New York is in many ways an island, insulated from the broader socio-economic pressures affecting the arts elsewhere and in many ways years behind in adapting to new realities. Around the country one of the preferred methods for creating a sustainable presenting institution has become a matter of making the institution the destination rather than the work itself. Hence the popularity of the festival model employed by a Fusebox in Austin or a TBA in Portland. On the Boards in Seattle presents a season, not a festival, but likewise it manages a high degree of engagement and trust from audiences.

Of course, all of these have the option of being more selective that NYLA will be, if it programs anything approaching the number of shows DTW has. But the point remains–in those cases, the institution bills itself and controls marketing for the artists in order to maintain a higher degree of trust among audiences. For Jones to spend time worrying about how other artists should be presenting themselves to the larger public is admirable, I suppose, in terms of his position in the dance community, but less so coming from the public face of an institution he’s helped create and that everyone wants to see succeed.

So in short, I generally don’t think much was really being said. The heads of the organizations merging to form NYLA know that there’s plenty of skepticism among the dance community (who themselves really are worried about “what this means to me,” not necessarily bigger, loftier things) and are seeking to actively engage and earn the community’s goodwill. But as Jones himself pointed out, it will take eighteen months at least for the shape of the new organization to become apparent. What we’re left with in the short run are high hopes, big ideas, and practical challenges that need overcoming, not the least of which is money. There is a reason, after all, that DTW went after the merger. And insofar as that’s concerned, the one concrete detail that emerged was sort of telling.

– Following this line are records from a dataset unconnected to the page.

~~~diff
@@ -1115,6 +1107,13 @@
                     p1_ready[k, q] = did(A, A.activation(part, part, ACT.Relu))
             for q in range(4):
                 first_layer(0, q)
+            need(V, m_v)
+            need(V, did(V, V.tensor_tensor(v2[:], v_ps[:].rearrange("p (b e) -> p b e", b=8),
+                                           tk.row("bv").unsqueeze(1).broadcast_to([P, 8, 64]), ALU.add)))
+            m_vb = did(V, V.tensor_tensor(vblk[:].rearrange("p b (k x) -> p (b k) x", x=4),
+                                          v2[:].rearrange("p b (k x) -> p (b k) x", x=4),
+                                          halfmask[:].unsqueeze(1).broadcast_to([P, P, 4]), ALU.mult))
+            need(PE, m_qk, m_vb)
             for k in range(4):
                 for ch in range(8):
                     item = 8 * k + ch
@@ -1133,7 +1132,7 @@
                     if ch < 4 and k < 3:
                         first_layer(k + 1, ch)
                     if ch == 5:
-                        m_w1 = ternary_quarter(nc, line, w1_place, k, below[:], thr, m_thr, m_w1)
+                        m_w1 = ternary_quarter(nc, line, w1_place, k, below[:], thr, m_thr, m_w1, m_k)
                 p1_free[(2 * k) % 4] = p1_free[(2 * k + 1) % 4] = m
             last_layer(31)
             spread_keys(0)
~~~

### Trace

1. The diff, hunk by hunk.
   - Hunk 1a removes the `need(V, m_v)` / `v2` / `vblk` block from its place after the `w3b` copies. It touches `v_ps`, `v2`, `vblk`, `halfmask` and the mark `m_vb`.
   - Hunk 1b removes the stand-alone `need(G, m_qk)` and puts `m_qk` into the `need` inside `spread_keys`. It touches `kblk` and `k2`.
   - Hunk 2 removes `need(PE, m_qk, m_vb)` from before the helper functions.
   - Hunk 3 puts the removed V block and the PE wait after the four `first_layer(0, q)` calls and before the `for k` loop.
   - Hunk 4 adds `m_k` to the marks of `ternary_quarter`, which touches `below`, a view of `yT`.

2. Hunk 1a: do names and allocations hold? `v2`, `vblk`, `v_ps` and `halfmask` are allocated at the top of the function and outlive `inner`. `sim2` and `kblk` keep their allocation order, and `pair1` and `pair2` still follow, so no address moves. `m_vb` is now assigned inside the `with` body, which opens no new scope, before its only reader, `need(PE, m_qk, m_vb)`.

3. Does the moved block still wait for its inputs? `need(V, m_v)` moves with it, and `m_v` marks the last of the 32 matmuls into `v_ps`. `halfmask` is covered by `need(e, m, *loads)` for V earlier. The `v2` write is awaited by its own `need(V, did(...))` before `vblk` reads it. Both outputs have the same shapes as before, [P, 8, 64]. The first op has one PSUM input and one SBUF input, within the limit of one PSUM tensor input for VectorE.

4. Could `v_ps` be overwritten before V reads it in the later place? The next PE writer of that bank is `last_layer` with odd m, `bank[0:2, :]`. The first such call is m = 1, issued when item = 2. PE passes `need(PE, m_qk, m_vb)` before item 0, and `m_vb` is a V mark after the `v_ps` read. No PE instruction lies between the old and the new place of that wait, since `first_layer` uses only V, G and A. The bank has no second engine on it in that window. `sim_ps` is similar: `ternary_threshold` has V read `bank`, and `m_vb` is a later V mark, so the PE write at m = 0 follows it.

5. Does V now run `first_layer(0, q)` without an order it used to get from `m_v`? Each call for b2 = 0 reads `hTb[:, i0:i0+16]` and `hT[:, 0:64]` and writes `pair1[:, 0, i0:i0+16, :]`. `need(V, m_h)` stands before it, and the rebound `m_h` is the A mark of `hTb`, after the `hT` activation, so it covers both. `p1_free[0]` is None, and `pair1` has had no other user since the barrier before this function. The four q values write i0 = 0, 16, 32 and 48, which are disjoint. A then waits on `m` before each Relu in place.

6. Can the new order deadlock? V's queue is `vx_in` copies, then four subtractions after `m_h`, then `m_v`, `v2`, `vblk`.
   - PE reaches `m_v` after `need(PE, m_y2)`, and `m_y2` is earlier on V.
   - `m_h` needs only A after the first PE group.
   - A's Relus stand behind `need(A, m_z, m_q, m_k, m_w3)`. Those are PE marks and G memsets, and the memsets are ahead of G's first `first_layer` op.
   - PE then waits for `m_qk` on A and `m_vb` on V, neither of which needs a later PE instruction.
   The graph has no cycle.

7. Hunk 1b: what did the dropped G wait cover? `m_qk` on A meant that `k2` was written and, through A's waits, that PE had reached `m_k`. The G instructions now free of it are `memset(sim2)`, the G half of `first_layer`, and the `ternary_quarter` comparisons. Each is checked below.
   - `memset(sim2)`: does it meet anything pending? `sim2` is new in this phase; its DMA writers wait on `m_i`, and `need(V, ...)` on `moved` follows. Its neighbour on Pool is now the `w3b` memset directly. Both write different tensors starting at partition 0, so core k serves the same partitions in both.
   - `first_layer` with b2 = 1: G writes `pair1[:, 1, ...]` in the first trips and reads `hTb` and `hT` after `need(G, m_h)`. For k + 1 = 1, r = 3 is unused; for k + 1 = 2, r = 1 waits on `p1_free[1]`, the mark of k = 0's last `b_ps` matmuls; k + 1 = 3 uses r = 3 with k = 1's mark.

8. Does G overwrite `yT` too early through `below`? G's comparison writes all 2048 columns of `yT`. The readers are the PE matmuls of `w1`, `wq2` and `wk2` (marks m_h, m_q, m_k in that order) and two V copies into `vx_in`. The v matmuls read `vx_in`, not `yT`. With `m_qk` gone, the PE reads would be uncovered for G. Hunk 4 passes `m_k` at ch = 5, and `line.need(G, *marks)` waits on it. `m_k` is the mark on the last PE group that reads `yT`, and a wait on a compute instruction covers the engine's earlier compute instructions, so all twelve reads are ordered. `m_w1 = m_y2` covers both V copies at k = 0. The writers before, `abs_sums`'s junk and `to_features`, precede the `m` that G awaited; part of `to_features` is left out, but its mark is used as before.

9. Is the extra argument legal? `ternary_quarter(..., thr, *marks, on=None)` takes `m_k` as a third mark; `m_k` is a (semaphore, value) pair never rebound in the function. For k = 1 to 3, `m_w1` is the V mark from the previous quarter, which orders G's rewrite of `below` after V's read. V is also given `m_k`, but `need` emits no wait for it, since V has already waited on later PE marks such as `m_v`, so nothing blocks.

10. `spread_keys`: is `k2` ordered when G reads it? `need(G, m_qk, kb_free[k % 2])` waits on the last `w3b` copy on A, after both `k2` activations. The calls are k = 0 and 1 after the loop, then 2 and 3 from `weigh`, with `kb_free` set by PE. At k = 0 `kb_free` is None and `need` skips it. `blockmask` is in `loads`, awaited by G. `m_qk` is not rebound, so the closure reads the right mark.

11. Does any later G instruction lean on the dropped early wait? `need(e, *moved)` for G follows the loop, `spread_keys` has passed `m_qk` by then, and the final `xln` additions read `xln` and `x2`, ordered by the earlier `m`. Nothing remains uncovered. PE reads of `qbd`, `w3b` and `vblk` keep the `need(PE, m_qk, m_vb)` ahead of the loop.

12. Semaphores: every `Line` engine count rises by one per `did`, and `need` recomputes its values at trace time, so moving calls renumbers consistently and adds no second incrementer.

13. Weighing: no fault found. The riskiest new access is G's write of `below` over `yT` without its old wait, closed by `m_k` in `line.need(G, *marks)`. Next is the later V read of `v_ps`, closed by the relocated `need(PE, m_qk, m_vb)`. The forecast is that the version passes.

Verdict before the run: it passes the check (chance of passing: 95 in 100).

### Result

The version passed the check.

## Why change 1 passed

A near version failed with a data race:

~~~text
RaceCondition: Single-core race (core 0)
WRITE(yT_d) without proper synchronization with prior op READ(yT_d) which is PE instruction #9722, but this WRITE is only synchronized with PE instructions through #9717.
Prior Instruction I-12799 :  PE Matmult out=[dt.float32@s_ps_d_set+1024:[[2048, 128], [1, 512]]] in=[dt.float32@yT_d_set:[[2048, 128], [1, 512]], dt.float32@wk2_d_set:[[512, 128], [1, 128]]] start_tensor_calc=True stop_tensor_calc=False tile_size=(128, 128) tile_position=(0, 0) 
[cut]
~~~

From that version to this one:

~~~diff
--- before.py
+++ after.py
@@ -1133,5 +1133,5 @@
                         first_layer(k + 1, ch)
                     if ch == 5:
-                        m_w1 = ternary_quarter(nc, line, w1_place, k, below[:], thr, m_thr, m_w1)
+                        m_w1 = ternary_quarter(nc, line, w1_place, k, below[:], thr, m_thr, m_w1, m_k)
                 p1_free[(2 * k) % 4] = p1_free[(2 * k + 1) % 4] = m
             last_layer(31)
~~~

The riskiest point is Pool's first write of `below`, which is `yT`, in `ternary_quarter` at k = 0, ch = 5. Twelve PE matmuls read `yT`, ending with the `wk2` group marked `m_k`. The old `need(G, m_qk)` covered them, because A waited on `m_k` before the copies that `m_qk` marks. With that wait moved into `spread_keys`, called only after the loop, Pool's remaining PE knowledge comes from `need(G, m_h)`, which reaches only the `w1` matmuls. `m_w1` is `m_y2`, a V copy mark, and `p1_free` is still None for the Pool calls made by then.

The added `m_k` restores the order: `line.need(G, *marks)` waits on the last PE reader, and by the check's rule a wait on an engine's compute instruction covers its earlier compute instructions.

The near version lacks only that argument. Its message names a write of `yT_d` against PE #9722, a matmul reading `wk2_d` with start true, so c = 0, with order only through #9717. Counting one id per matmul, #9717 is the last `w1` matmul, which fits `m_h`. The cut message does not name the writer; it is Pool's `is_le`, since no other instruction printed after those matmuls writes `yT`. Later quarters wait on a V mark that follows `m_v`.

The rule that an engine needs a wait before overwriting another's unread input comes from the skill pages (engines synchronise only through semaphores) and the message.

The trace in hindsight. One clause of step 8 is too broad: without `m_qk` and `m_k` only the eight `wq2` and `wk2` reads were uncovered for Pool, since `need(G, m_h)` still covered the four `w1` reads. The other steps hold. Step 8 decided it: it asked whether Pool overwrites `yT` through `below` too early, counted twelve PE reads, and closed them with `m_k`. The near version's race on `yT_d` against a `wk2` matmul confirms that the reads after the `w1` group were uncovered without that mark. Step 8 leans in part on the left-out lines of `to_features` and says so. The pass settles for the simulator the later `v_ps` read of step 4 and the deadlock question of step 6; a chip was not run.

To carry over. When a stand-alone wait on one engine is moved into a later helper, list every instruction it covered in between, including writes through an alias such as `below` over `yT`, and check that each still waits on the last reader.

In order to facilitate Jones’s company when they are in New York, NYLA is going to knock down the wall between the upstairs studios and install a moveable one so that sometimes it can be multiple spaces, sometimes a big space, and even an alternative performance venue for shows that don’t work in blackbox. But when that will happen is sort of a mystery, because they don’t have the money to do it now: they’re waiting for some grant they applied for to come through.